Le congrès triennal de l’Union internationale des Huissiers de Justice (UIHJ) aura lieu la semaine prochaine, du 1er au 4 mai, à Cape Town, en Afrique du Sud. Maurice y sera représentée par trois huissiers : Hassan Pirbacosse, Harold Iyempermall et Anil Seewoonarain.
Au 1er septembre, les huissiers mauriciens pourront exercer dans le privé, date à laquelle la loi les y autorisant entrera en vigueur. Jusqu’en 1952, il existait dans l’île des huissiers privés, mais depuis que le rapport Lalouette a recommandé que ces auxiliaires de justice aient le statut de fonctionnaire, ils sont tous devenus des officiers du gouvernement.
Harold Iyempermall, qui part à la retraite le 31 août, après 40 ans passés au service de la justice mauricienne, et qui a milité des années durant en faveur de la privatisation, compte bien ouvrir son étude après cette date.
Concernant le programme du congrès qui aura lieu au Cape Town International Convention Centre
(CTICC), l’enregistrement des participants se fera dans l’après-midi du 1er mai. Le lendemain matin à 9 h 15, l’ouverture solennelle du congrès sera marquée par l’allocution de bienvenue d’Alderman Patricia de Lille, maire de Cape Town. Des discours sont attendus d’Anthony Makwetu (président de la South African
National Association of Progressive Sheriffs), de
Charmaine Mabuza (présidente du South African Board for Sheriffs), de Leo Netten (président de l’UIHJ) et de Jeff Radebe (ministre de la Justice d’Afrique du Sud).

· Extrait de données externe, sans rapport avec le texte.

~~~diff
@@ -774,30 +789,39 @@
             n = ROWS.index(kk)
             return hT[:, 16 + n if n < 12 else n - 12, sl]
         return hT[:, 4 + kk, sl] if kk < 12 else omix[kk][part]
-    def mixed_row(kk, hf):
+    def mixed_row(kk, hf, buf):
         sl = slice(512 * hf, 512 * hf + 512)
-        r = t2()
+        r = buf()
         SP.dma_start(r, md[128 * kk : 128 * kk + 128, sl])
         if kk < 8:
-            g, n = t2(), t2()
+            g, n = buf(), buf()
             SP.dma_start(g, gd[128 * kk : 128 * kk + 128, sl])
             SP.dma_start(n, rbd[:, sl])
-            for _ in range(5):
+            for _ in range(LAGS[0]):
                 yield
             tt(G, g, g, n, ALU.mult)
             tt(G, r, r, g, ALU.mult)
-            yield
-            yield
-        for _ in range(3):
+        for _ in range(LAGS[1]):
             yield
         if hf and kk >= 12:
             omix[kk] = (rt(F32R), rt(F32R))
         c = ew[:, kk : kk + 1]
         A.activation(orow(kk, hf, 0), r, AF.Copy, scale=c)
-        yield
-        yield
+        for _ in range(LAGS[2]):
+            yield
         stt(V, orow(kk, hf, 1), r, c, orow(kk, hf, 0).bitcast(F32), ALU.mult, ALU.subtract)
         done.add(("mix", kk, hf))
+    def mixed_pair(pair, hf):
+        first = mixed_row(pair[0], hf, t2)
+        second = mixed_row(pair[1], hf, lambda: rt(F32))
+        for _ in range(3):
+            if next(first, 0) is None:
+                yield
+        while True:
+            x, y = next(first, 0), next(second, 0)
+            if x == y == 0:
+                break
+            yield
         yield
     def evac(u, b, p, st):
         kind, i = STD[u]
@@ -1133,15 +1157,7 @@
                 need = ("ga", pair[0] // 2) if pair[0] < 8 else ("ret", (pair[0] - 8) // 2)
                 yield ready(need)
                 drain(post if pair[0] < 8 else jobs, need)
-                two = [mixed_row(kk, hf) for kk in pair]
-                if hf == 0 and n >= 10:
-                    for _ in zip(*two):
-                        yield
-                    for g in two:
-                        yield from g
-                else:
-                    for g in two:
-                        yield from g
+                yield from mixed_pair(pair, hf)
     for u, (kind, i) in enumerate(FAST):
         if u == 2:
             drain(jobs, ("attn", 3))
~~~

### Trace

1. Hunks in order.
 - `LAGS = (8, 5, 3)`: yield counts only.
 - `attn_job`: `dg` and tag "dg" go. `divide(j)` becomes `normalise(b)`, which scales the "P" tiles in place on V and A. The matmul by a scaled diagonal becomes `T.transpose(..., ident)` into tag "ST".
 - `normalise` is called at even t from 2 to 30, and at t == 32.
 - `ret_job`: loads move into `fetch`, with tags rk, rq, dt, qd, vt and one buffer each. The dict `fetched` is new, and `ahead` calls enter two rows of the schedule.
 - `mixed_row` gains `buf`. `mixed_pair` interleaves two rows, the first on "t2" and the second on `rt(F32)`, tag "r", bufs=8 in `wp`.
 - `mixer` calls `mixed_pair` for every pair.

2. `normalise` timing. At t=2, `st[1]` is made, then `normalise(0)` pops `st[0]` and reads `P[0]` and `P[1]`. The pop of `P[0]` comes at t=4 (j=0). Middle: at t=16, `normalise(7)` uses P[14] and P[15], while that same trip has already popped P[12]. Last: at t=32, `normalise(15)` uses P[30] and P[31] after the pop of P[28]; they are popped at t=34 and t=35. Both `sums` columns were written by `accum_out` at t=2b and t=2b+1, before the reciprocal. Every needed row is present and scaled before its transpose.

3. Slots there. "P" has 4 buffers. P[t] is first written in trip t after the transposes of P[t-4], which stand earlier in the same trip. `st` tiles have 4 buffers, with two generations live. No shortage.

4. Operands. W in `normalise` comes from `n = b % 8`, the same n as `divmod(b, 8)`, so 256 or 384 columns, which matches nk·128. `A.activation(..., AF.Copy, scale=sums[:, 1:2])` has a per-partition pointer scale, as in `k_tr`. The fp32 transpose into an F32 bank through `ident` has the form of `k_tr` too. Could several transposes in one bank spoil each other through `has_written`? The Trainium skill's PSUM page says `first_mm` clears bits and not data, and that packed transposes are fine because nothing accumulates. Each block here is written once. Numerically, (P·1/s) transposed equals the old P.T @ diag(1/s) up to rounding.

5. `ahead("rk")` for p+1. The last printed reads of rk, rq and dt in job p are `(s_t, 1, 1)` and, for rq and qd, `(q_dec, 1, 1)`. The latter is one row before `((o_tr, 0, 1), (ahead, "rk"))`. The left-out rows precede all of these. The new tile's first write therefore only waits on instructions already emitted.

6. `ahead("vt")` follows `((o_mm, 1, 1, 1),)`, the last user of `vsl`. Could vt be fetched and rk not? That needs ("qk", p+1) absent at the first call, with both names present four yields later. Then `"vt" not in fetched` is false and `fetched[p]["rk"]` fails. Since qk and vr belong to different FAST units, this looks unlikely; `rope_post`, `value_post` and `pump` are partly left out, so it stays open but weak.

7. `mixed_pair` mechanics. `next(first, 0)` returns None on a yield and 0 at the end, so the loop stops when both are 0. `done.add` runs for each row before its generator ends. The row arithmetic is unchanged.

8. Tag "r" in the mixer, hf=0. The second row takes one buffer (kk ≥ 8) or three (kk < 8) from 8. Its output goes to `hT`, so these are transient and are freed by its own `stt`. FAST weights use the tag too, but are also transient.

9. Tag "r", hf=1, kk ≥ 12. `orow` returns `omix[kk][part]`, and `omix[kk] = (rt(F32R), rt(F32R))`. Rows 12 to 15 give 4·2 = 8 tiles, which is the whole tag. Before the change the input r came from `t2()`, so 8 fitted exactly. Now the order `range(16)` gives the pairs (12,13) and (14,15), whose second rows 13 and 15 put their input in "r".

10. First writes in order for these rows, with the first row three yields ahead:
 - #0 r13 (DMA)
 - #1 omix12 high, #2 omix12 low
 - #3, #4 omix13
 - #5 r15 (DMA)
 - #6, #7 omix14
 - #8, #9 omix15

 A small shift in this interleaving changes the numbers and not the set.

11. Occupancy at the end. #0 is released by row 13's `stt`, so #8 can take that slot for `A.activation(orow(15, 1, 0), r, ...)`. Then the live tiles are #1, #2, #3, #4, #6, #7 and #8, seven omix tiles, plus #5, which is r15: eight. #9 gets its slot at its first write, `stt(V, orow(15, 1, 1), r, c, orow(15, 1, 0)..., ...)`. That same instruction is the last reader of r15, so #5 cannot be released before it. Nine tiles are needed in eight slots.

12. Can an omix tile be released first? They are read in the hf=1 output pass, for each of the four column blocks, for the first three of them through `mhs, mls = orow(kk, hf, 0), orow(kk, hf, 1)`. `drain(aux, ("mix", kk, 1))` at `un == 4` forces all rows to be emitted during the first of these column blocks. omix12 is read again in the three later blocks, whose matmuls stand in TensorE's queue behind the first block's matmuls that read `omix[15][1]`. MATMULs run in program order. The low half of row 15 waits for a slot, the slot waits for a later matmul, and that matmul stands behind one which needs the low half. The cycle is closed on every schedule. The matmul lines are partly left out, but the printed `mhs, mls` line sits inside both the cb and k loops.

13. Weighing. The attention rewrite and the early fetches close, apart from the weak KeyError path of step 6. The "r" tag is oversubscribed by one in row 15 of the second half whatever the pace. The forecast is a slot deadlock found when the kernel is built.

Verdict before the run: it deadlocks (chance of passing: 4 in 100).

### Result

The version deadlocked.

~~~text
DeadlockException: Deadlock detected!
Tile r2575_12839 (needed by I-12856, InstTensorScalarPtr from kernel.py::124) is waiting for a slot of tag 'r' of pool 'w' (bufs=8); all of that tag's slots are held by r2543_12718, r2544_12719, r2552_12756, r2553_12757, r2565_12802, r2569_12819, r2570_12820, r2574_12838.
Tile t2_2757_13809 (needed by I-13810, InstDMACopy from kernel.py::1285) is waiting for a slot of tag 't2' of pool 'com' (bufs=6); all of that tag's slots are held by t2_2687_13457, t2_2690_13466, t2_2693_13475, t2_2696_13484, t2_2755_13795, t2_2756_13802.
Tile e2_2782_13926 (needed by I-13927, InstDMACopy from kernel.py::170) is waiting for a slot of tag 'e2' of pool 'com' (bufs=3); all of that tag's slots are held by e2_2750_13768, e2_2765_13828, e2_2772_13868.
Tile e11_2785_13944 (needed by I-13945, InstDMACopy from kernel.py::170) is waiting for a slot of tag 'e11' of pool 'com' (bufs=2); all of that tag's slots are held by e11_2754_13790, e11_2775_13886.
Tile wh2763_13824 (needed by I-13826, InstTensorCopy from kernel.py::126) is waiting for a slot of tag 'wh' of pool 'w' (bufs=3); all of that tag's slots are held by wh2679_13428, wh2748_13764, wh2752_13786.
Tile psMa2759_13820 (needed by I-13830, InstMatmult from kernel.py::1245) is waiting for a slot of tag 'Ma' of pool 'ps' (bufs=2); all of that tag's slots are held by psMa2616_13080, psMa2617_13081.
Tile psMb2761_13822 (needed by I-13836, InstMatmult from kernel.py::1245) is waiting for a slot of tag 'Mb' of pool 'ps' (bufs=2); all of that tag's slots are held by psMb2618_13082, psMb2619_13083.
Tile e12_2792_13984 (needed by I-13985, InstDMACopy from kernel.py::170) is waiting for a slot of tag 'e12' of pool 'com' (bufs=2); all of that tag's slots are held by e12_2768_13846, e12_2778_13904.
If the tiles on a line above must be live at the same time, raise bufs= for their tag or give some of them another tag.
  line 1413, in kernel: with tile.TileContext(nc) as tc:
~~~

Après la présentation du rapport des travaux du congrès précédent qui sera faite par Mathieu Chardon (1er secrétaire de l’UIHJ et rapporteur général) et le rapport des activités du bureau sortant, par Françoise Andrieux (secrétaire générale de l’UIHJ), des commissions de travail débuteront. Harold Iyempermall fera partie d’un panel des huissiers sur les actions des États.
Créée en 1952, l’UIHJ regroupe aujourd’hui 70 pays. Elle a pour vocation de représenter ses membres auprès d’organisations internationales et d’assurer la collaboration avec les organismes professionnels nationaux. Elle pourvoit à l’amélioration des droits procéduraux nationaux et des traités internationaux. Elle s’efforce de promouvoir les idées, les projets et les initiatives tendant au progrès et à l’élévation du statut indépendant d’huissier de justice.
L’UIHJ est membre du Conseil économique et social de l’Organisation des Nations unies. Elle collabore aux travaux de la Conférence de la Haye de droit international privé, notamment dans l’aménagement des conventions relatives aux significations et notifications des actes judiciaires et de l’exécution. Elle est membre observateur permanent de la Commission européenne pour l’efficacité de la justice (CEPEJ) du Conseil de l’Europe et a participé activement à ce titre à l’élaboration de ses lignes directrices du 17 décembre 2009 sur l’exécution des décisions de justice. Elle a participé aux travaux qui ont conduit à la révision du règlement n°1348/2000 du 29 mai 2000 sur la notification et la signification des actes judiciaires et extrajudiciaires en matière civile et commerciale. Elle a pris part aux réflexions visant à l’ouverture des professions judiciaires au Réseau judiciaire européen en matière civile et commerciale de la Commission européenne. Elle participe encore aux
travaux du groupe Forum Justice mis en place par la Commission européenne ainsi qu’à son groupe de réflexion sur e-Justice.
L’UIHJ entreprend actuellement un projet ambitieux visant à la création d’un Code mondial de l’exécution, en collaboration avec des professionnels du droit et des professeurs d’universités de tous les continents. Elle entend mettre à profit son expérience et son influence pour assurer l’effectivité de l’exécution des décisions de justice partout où cela sera possible. Cette action s’inscrit dans le droit fil de la triple nécessité d’améliorer l’accès à la justice, la coopération entre autorités judiciaires et l’efficacité de la justice sur laquelle se fonde la stratégie européenne en matière d’e-Justice.